Имя Джону Уилзу ничего не сказало. Виола Брук исчезла до того, как он родился. Зато расстаралась желтая пресса. Репортеры «Новостей» прекрасно знали свое дело. Газета поместила снимок мертвой девушки в «шикарном номере, где она развлекала большинство из своих клиентов». Памела Прим было сценическим именем. Девушка начинала танцовщицей в мюзиклах на Бродвее. А по-настоящему ее звали Морин О’Коннор. Она родилась в маленьком шахтерском городке в Западной Пенсильвании. После того как отца завалило на шахте, мать сбежала с джазистом, оставив дочь на попечение соседям. Газета открыто рассуждала, почему враг Муна выбрал Прим в качестве его возможной убийцы. Почему она могла его возненавидеть. Члены Нобелевского комитета, присудившего ему премию в области литературы, не узнали бы в Муне человека, за которого голосовали. Его имя возникало в одном деле о разводе. Покончивший с собой французский министр объяснял в предсмертной записке, что до самоубийства его довели статьи Муна. Приводилась история Виолы Брук. Актриса удалилась со сцены после второго акта пьесы в лондонском Уэст-Энде, и больше ее никто не видел. После антракта ее уборная оказалась пуста. Муна обвиняли в клевете, но он выиграл процесс. И наконец, рассказывалось о бесчестье и самоубийстве Уоррена Макайвера.

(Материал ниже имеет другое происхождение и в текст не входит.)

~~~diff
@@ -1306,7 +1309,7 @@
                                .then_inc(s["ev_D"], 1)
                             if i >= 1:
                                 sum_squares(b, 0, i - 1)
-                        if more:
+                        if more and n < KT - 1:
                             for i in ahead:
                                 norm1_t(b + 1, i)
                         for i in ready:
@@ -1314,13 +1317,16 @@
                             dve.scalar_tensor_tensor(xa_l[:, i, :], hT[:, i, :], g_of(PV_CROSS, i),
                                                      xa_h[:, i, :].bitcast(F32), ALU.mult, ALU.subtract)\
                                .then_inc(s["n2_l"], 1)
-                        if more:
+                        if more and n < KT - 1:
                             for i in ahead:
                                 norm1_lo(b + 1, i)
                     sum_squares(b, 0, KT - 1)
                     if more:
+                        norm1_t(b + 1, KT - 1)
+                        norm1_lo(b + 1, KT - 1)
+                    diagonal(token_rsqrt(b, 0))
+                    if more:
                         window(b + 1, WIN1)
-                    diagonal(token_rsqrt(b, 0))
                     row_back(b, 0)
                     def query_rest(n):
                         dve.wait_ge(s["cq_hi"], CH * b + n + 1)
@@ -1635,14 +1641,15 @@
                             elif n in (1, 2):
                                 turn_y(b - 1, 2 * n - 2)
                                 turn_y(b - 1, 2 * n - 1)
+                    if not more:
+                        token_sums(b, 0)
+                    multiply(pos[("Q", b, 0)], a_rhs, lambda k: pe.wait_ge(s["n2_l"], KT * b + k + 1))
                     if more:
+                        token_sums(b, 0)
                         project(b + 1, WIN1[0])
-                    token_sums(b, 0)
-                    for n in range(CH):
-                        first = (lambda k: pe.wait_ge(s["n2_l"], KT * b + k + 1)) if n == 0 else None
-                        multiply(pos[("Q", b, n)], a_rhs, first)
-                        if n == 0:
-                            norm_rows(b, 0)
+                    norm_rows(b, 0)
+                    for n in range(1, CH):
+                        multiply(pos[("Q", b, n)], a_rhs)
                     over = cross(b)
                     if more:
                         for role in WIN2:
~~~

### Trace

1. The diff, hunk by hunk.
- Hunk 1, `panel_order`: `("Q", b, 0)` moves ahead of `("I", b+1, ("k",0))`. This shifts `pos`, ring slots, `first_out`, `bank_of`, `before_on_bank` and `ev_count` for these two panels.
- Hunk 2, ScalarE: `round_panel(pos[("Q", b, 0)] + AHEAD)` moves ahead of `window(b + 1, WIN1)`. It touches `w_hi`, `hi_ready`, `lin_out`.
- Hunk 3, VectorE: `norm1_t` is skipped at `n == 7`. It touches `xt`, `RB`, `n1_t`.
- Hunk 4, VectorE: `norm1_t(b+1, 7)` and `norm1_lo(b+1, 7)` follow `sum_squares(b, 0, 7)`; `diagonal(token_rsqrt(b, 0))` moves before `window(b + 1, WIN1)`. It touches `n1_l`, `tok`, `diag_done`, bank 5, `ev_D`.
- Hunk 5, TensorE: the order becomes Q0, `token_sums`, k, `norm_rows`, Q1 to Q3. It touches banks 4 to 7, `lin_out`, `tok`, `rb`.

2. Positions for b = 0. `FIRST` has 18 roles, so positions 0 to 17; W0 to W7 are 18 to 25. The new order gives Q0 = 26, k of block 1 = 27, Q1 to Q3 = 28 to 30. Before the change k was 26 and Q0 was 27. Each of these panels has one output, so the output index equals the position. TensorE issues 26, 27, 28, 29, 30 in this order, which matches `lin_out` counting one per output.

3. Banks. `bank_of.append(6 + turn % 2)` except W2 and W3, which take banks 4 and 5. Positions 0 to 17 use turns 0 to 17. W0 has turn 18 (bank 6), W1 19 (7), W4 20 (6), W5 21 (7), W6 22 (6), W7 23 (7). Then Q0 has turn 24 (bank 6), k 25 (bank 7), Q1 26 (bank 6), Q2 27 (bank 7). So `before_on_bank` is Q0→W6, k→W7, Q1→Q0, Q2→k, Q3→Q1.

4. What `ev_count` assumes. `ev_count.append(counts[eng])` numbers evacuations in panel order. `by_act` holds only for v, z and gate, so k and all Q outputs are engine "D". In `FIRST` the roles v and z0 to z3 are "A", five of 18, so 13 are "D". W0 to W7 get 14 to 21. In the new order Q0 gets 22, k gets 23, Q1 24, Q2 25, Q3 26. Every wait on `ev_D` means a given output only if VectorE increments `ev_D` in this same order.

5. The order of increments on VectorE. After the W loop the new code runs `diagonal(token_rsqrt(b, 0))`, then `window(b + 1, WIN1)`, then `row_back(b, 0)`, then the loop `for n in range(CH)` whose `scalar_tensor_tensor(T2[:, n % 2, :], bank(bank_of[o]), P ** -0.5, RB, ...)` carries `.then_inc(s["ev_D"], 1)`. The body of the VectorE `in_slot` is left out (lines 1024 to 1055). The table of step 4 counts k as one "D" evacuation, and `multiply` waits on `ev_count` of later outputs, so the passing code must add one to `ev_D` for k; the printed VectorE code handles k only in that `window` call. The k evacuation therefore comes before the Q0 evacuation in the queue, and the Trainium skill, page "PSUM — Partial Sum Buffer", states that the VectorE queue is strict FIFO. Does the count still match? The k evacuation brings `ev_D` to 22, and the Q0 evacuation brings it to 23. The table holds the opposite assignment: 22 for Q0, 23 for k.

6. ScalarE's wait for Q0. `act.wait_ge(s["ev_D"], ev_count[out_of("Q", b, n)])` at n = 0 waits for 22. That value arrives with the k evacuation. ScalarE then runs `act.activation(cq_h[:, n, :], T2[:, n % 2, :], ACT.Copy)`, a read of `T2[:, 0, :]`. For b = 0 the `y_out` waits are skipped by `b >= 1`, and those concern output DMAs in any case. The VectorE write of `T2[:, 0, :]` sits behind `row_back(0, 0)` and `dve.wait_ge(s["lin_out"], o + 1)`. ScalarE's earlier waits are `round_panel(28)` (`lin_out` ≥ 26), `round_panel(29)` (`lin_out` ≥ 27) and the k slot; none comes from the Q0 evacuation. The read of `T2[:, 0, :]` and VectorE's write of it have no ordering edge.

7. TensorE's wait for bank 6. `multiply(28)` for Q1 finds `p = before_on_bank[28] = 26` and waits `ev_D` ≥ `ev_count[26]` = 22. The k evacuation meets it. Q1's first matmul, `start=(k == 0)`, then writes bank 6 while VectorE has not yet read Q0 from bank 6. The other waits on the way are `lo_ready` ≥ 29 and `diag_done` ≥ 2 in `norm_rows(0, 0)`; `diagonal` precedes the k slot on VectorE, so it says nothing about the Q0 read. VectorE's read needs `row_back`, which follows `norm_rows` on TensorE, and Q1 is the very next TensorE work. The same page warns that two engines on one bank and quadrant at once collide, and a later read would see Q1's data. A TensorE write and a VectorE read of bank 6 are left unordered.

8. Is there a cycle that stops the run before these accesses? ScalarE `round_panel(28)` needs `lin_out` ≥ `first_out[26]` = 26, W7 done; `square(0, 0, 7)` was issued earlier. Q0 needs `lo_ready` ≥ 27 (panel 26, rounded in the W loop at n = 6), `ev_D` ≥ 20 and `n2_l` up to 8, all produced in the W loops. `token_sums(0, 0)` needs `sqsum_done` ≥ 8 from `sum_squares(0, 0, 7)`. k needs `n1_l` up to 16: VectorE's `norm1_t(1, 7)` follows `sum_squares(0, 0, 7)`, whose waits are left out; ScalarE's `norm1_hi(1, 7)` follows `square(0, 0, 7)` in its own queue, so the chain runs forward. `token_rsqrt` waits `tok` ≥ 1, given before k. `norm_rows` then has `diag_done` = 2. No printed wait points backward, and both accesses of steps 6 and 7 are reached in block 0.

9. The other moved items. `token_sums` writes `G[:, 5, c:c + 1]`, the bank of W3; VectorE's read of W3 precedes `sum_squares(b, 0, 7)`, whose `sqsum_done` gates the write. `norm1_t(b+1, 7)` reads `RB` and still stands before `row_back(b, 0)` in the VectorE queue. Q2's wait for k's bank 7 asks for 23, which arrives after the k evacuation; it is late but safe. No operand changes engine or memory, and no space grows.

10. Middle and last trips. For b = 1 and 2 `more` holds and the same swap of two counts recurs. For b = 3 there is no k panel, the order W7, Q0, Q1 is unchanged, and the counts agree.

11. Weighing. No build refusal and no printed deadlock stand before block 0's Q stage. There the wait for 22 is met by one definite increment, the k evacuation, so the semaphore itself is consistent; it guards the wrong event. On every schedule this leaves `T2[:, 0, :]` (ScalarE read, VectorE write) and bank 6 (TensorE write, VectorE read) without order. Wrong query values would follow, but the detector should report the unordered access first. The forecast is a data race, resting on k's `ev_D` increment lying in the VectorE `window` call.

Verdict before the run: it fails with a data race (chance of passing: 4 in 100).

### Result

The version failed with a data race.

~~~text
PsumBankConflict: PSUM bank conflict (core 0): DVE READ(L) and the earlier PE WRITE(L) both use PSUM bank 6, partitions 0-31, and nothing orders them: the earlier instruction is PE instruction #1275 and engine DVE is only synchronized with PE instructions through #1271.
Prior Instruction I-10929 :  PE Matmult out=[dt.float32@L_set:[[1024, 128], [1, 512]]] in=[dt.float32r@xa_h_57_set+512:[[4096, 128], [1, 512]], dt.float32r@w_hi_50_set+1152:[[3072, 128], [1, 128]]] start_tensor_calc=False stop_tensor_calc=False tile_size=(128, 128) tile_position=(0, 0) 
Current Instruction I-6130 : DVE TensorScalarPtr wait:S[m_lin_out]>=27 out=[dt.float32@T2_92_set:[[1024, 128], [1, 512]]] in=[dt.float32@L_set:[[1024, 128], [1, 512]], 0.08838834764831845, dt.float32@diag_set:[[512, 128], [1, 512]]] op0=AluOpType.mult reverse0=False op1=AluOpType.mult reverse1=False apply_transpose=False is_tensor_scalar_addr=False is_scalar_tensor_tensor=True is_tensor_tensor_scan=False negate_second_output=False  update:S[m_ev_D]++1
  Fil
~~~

Джон читал с холодным вниманием. Впервые в печатном издании выдвигалось предположение, что его отец, возможно, говорил правду. «Новости» не скрывали своего отношения к Обри Муну. В представлении газеты этот человек был отъявленным негодяем.
Другой таблоид содержал рубрику «В центре Шторма». Что касалось Муна, у Уилларда Шторма было преимущество перед всеми другими журналистами. Он числился в его приятелях. Просидел с ним чуть ли не весь день. И описывал дружка как одаренного, великодушного человека, жертву зависти менее способных людей, в прошлом боевого репортера, который в дни кризиса держал на вожжах не одного мирового лидера. Называл храбрецом – ведь он же не отказался праздновать свой день рождения, несмотря на пугающее открытие, что некий неизвестный обещал кучу денег за то, чтобы его убить. Никогда не бежал от опасности. Не испугается и теперь. Колонка кончалась предупреждением мэру, окружному прокурору, комиссару полиции и администрации отеля «Бомонт», что они в ответе за безопасность «великого человека». Возникало ощущение, что после такого предостережения власти должны дрожать, как овечий хвост.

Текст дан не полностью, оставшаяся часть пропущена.